Le seul vrai risque est lié à l’évolution des taux d’intérêt, en particulier ceux à long terme (OAT dont le taux frise en ce moment 4,5 % par an), mais il ne concerne que le service de la dette et non son montant absolu. Au pire, le loyer de l’argent à long terme (le prix du crédit immobilier surtout) pourrait un petit peu augmenter, mais ses effets immédiats me semblent encore faibles, surtout si l’on considère la conjoncture morose avec des prévisions de taux de croissance du PIB très faibles (quelques dixièmes de points de %), et le risque avéré de stagnation, voire de récession... Par ailleurs, il faut aussi considérer l’autre face du problème. Les soi-disant investisseurs[18] cherchent d’abord à placer leur épargne excédentaire sans trop de risque et il y a peu de pays dont la « signature » soit encore attractive. Jusqu’à présent, France Trésor, l’Agence qui gère les finances de l’Etat sur les marchés internationaux avait considéré qu’il y avait pléthore de la demande extérieure pour les OAT, qui constituent l’essentiel de la Dette (avec un ratio de 2 demandes pour 1 offre). Quant aux Agences de notation[19], qui alimentent les fantasmes, il s’agit d’intermédiaires plus ou moins fiables dont le rôle réel est surtout de conseiller les spéculateurs internationaux sur les bonnes affaires à réaliser en matière de placements spéculatifs à court terme. Leur prêter le moindre pouvoir réel serait une erreur et un rêve dangereux.

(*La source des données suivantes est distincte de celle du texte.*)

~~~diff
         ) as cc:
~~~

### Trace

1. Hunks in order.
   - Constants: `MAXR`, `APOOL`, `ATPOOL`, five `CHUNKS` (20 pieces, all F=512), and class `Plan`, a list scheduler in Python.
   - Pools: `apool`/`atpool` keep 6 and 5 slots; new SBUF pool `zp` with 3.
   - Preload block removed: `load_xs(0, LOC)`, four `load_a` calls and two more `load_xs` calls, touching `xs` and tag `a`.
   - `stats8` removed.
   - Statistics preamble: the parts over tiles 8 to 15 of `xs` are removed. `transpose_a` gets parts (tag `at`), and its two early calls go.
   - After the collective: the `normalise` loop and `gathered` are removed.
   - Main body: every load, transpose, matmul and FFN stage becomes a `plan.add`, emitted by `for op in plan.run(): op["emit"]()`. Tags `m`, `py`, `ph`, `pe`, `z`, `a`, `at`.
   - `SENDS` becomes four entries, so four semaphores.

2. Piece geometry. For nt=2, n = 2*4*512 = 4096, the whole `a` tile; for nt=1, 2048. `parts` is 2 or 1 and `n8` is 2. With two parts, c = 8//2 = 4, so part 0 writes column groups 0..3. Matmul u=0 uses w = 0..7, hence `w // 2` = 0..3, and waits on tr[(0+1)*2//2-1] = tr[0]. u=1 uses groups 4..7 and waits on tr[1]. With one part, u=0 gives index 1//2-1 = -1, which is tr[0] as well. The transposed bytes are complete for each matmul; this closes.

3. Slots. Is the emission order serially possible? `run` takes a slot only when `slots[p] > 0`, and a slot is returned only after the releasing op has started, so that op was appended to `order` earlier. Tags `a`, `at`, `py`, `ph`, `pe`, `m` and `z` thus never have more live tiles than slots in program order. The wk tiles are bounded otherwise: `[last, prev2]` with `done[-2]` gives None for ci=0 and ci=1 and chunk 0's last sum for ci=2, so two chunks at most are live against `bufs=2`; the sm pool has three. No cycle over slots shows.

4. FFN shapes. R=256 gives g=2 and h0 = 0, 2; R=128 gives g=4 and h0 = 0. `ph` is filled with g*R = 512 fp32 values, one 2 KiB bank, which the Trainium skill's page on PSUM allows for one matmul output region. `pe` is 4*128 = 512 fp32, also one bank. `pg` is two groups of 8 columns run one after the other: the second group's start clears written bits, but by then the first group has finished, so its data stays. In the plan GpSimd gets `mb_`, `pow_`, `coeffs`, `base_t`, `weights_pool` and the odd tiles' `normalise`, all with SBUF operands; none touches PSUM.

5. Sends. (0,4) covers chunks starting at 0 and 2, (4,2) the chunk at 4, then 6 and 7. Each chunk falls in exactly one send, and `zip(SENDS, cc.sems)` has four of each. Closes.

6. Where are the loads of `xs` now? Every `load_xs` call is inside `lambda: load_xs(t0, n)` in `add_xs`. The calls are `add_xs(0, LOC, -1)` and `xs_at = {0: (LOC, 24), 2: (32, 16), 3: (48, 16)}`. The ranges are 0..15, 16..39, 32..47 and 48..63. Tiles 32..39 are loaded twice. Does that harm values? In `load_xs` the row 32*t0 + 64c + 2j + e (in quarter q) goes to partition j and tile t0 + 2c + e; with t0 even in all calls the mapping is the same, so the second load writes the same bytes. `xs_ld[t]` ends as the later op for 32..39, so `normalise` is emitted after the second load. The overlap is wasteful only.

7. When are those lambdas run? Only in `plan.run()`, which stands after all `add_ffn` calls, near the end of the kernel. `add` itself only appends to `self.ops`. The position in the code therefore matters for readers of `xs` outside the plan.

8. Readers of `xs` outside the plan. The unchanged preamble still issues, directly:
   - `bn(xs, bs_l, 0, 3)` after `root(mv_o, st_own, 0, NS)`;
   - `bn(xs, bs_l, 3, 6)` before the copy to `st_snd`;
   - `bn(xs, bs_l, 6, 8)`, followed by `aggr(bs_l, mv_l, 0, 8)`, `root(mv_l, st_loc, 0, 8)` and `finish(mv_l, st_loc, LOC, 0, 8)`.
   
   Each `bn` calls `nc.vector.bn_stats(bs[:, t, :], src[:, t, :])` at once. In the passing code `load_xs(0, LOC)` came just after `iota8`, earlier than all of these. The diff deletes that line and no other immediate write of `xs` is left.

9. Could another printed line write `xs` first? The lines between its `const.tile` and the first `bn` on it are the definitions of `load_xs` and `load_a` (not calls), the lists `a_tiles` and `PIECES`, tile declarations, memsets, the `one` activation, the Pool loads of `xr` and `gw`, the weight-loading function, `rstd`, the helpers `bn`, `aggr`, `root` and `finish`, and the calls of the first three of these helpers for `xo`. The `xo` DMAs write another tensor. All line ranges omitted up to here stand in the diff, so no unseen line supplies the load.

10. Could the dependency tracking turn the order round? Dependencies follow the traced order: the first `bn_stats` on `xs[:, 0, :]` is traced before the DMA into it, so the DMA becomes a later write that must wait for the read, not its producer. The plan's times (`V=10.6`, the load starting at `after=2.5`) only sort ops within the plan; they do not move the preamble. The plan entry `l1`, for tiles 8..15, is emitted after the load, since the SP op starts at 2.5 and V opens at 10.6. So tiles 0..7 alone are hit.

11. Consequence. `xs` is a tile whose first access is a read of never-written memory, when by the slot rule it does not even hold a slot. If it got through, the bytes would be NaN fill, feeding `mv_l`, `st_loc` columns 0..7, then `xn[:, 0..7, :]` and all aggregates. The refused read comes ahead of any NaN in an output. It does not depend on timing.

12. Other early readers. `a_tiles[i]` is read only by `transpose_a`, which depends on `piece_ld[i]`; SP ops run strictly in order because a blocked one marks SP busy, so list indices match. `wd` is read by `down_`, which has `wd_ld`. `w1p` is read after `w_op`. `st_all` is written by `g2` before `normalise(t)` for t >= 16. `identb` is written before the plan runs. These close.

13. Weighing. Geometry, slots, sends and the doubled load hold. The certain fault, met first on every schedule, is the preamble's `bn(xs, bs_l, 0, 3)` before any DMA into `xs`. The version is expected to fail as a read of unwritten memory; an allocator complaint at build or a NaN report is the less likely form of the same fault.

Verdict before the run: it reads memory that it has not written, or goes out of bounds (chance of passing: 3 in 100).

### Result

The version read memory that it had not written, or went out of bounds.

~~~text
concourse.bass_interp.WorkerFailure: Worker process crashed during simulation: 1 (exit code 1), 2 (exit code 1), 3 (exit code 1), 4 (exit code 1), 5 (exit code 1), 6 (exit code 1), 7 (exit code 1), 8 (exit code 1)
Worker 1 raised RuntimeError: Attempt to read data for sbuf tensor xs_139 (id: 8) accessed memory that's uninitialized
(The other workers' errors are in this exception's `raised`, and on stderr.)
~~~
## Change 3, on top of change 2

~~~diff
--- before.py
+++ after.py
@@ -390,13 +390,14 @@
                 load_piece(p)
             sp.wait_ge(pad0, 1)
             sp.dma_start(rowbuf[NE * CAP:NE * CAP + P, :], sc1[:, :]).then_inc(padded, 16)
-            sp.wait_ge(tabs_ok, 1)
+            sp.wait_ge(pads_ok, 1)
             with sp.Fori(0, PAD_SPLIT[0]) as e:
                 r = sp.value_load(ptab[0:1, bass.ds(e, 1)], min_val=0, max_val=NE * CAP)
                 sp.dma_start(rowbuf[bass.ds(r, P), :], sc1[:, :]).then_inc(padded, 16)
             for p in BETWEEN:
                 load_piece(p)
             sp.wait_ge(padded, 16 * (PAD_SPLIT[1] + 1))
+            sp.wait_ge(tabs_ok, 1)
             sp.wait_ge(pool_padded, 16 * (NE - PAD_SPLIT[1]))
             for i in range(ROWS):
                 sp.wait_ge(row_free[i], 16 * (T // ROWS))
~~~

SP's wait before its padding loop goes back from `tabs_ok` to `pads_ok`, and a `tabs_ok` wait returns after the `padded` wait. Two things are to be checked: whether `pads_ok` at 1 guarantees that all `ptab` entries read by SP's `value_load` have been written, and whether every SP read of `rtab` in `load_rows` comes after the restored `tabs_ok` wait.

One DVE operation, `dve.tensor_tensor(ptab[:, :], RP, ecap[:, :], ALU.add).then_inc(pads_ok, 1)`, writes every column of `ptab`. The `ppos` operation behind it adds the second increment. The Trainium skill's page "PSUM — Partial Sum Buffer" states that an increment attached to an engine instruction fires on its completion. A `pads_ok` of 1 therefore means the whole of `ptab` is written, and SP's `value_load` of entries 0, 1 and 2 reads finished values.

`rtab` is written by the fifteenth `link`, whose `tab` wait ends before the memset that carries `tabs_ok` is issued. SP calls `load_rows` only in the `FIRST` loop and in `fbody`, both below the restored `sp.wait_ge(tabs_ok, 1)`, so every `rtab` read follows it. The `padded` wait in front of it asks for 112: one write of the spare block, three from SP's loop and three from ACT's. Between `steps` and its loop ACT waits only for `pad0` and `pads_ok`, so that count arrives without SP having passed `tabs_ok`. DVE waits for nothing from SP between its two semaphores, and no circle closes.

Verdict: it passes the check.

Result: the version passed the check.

L’argument classique, qui repose par ailleurs sur l’hypothèse d’un effondrement économique n’est pas non plus très sérieux. Il s’agit du « chaos » ou de la « montagne » si l’on suit F. Bayrou, encore que l’on ne sache pas s’il s’agit d’économie ou de politique... La situation économique conjoncturelle de la France n’est certes par brillante, mais elle reste encore un grand pays et son crédit à l’étranger est toujours important au-delà des fluctuations économiques et politiques de court terme. Sur le plan structurel, son économie dispose d’une assez bonne infrastructure en termes de transports et d’équipements (surtout par comparaison avec d’autres pays comme les USA ou le Royaume-Uni qui voient parfois leurs routes et leurs ponts s’effondrer), d’équipements sociaux et éducatifs encore fonctionnels et d’un minimum de services publics qui survit en dépit de leur lente dégradation... Ce sont d’ailleurs ces actifs réels qui sont la vraie contrepartie de la dette (comme par exemple l’importante dette accumulée par la SNCF depuis plusieurs dizaines d’années est le produit inévitable du grand développement du réseau TGV, même si ce choix reste en principe discutable en termes de stratégie). Les défauts les plus flagrants tiennent à la désindustrialisation forcée qui ronge les économies régionales et leur équilibre, à la désintégration sociale accentuée par des inégalités croissantes qui minent la cohésion sociale dans un pays traditionnellement habitué à une certaine forme de solidarité sociale, et à un climat socio-politique détestable...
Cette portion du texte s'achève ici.